Every line with the string "passes" should be copied from the data.

Data records
****************************************
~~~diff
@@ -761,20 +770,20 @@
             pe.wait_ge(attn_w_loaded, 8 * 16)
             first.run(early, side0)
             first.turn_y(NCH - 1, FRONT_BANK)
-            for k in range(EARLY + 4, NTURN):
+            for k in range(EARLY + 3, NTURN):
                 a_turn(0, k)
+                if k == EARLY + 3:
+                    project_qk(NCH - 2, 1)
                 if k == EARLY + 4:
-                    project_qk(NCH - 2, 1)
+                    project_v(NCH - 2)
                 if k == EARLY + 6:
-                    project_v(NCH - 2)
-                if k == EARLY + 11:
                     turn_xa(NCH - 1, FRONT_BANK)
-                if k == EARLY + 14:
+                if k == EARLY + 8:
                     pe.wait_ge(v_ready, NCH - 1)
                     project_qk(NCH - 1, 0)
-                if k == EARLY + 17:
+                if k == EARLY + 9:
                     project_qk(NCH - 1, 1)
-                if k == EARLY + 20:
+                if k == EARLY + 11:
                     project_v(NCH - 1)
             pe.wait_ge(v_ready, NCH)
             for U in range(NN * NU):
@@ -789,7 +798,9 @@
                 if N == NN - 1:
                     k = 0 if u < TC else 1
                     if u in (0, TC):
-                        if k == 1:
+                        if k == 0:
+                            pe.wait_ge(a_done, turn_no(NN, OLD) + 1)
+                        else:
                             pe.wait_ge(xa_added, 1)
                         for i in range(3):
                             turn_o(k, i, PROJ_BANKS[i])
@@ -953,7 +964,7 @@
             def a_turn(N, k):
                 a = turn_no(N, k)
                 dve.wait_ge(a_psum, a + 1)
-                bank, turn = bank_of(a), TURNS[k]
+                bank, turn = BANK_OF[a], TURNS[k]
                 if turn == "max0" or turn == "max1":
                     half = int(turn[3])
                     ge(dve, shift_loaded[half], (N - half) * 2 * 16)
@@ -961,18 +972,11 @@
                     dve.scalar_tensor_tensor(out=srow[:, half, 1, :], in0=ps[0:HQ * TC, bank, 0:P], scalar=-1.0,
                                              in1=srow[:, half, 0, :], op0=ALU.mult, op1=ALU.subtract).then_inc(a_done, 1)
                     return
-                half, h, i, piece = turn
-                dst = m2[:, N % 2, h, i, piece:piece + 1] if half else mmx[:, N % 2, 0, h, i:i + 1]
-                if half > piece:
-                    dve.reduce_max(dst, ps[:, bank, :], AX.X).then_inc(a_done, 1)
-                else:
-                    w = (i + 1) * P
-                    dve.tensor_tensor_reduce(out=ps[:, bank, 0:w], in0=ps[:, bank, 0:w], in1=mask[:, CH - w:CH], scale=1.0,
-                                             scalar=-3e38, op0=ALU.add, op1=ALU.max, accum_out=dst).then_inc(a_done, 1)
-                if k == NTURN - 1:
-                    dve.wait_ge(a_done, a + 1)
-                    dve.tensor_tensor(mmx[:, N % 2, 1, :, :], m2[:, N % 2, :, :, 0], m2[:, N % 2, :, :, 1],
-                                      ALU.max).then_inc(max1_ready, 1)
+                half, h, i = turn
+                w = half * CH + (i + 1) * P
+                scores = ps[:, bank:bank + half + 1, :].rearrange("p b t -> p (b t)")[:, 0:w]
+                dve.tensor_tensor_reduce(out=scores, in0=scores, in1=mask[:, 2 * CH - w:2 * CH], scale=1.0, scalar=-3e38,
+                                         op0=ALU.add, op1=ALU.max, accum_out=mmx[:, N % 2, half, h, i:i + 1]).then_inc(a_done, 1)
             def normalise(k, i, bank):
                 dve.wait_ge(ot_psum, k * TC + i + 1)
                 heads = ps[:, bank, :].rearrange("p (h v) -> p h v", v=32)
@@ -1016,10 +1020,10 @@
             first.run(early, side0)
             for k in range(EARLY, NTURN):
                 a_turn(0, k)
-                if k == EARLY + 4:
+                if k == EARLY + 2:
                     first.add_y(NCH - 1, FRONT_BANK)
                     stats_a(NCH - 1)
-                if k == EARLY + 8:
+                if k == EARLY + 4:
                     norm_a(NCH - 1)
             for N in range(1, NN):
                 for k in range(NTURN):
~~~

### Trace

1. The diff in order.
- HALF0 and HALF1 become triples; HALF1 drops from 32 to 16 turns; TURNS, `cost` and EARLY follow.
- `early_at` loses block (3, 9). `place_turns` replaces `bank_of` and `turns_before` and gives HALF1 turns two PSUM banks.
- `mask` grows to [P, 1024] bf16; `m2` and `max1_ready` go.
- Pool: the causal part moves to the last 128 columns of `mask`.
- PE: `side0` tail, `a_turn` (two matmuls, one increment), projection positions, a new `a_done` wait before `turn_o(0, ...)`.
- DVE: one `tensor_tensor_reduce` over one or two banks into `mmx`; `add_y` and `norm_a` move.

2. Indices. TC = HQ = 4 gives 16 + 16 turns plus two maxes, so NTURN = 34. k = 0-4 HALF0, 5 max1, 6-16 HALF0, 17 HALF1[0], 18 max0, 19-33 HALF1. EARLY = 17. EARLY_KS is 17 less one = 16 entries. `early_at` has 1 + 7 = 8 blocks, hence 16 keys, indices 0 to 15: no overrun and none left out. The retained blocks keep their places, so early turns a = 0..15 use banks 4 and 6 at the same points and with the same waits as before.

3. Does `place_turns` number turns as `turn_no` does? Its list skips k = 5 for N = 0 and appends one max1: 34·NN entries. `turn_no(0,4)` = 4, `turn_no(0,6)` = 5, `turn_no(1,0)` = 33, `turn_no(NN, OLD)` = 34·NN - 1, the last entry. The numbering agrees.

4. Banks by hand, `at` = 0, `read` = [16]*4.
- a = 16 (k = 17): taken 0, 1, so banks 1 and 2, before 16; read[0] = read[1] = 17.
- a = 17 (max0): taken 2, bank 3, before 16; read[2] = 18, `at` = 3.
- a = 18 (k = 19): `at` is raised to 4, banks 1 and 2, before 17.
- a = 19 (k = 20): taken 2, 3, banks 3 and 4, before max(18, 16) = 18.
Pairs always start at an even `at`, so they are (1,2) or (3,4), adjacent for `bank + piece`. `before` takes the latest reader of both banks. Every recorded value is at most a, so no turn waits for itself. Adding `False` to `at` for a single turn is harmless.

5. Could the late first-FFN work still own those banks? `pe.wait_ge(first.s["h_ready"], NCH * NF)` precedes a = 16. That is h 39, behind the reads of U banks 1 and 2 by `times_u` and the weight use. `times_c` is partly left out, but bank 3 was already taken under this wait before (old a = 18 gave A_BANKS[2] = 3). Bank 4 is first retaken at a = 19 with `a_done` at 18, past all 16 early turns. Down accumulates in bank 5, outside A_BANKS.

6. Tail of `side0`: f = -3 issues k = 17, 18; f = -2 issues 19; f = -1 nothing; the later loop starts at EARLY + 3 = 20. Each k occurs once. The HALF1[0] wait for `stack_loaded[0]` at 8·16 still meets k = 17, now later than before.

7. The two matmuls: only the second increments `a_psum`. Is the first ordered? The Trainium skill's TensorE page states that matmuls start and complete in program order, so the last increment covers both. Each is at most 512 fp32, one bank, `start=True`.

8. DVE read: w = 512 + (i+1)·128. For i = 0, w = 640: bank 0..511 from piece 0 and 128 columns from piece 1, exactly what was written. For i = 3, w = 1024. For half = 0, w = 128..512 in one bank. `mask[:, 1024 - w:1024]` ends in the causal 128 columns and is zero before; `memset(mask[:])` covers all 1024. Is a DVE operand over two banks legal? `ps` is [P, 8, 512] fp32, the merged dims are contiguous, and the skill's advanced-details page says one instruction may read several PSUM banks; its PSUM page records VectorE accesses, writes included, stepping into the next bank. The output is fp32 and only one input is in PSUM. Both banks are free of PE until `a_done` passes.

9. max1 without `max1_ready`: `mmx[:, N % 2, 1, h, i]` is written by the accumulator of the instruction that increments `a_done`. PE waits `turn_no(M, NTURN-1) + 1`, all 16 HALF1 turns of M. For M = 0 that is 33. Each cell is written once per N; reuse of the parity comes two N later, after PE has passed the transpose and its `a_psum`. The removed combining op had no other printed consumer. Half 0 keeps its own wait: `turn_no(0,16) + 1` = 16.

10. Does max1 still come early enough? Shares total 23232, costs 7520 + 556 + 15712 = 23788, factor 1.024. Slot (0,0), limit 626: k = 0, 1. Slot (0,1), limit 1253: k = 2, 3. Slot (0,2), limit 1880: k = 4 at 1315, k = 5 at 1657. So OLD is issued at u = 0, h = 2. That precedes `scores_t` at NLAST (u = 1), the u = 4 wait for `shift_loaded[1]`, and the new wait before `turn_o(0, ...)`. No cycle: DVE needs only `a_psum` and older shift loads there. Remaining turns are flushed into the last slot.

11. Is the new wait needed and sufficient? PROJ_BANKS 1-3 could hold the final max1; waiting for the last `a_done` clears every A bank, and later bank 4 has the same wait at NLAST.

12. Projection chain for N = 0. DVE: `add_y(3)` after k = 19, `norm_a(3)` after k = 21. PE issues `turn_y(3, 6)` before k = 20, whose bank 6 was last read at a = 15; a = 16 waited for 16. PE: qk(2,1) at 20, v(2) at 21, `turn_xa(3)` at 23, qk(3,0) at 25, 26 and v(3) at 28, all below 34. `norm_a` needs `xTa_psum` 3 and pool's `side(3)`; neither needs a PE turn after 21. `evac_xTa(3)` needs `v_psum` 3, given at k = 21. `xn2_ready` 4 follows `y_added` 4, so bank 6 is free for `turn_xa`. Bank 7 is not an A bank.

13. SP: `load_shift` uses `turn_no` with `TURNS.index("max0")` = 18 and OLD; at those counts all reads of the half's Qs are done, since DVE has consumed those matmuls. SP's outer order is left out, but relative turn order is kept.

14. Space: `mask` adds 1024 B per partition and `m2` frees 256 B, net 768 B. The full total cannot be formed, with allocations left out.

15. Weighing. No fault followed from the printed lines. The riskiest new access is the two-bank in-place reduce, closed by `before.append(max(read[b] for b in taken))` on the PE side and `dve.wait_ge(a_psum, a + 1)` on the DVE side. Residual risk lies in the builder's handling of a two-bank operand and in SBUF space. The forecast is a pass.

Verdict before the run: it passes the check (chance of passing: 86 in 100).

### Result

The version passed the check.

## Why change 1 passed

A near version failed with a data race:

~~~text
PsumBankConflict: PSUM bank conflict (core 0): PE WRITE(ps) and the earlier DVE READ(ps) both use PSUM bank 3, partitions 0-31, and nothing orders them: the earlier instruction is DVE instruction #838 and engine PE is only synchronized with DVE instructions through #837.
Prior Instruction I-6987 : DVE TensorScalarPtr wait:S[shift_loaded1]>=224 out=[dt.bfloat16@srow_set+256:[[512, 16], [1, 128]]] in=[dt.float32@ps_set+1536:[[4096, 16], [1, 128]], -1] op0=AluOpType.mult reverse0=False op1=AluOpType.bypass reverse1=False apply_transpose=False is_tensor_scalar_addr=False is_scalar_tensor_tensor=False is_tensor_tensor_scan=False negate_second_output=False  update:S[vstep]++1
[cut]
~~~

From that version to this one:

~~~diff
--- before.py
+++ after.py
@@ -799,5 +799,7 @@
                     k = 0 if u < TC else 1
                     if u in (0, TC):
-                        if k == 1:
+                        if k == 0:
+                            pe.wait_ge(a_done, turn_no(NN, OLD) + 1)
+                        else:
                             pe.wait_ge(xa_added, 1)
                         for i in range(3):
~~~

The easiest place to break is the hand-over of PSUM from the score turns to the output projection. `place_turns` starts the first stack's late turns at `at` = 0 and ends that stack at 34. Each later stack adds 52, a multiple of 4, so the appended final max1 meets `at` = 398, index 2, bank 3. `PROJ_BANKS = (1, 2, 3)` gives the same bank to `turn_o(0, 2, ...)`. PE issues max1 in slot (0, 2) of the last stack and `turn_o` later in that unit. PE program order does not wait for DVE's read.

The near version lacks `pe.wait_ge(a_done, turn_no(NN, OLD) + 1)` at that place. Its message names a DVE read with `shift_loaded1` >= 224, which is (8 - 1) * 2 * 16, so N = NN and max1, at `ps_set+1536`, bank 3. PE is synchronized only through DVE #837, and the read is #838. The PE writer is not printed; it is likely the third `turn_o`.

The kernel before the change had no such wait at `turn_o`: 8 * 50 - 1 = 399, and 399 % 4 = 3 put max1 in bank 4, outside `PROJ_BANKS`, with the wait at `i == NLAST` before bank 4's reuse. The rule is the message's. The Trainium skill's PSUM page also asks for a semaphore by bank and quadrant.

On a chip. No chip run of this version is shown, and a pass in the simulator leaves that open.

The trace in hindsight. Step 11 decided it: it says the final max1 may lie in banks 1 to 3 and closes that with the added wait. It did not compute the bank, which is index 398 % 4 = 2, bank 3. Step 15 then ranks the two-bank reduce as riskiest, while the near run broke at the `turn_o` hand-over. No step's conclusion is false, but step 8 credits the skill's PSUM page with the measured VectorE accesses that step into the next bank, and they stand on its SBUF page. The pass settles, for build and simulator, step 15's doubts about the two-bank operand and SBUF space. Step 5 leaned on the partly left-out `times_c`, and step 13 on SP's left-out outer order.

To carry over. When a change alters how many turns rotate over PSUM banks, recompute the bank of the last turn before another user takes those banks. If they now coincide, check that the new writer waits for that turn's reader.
****************************************
(THE ANSWER)
8. DVE read: w = 512 + (i+1)·128. For i = 0, w = 640: bank 0..511 from piece 0 and 128 columns from piece 1, exactly what was written. For i = 3, w = 1024. For half = 0, w = 128..512 in one bank. `mask[:, 1024 - w:1024]` ends in the causal 128 columns and is zero before; `memset(mask[:])` covers all 1024. Is a DVE operand over two banks legal? `ps` is [P, 8, 512] fp32, the merged dims are contiguous, and the skill's advanced-details page says one instruction may read several PSUM banks; its PSUM page records VectorE accesses, writes included, stepping into the next bank. The output is fp32 and only one input is in PSUM. Both banks are free of PE until `a_done` passes.
Verdict before the run: it passes the check (chance of passing: 86 in 100).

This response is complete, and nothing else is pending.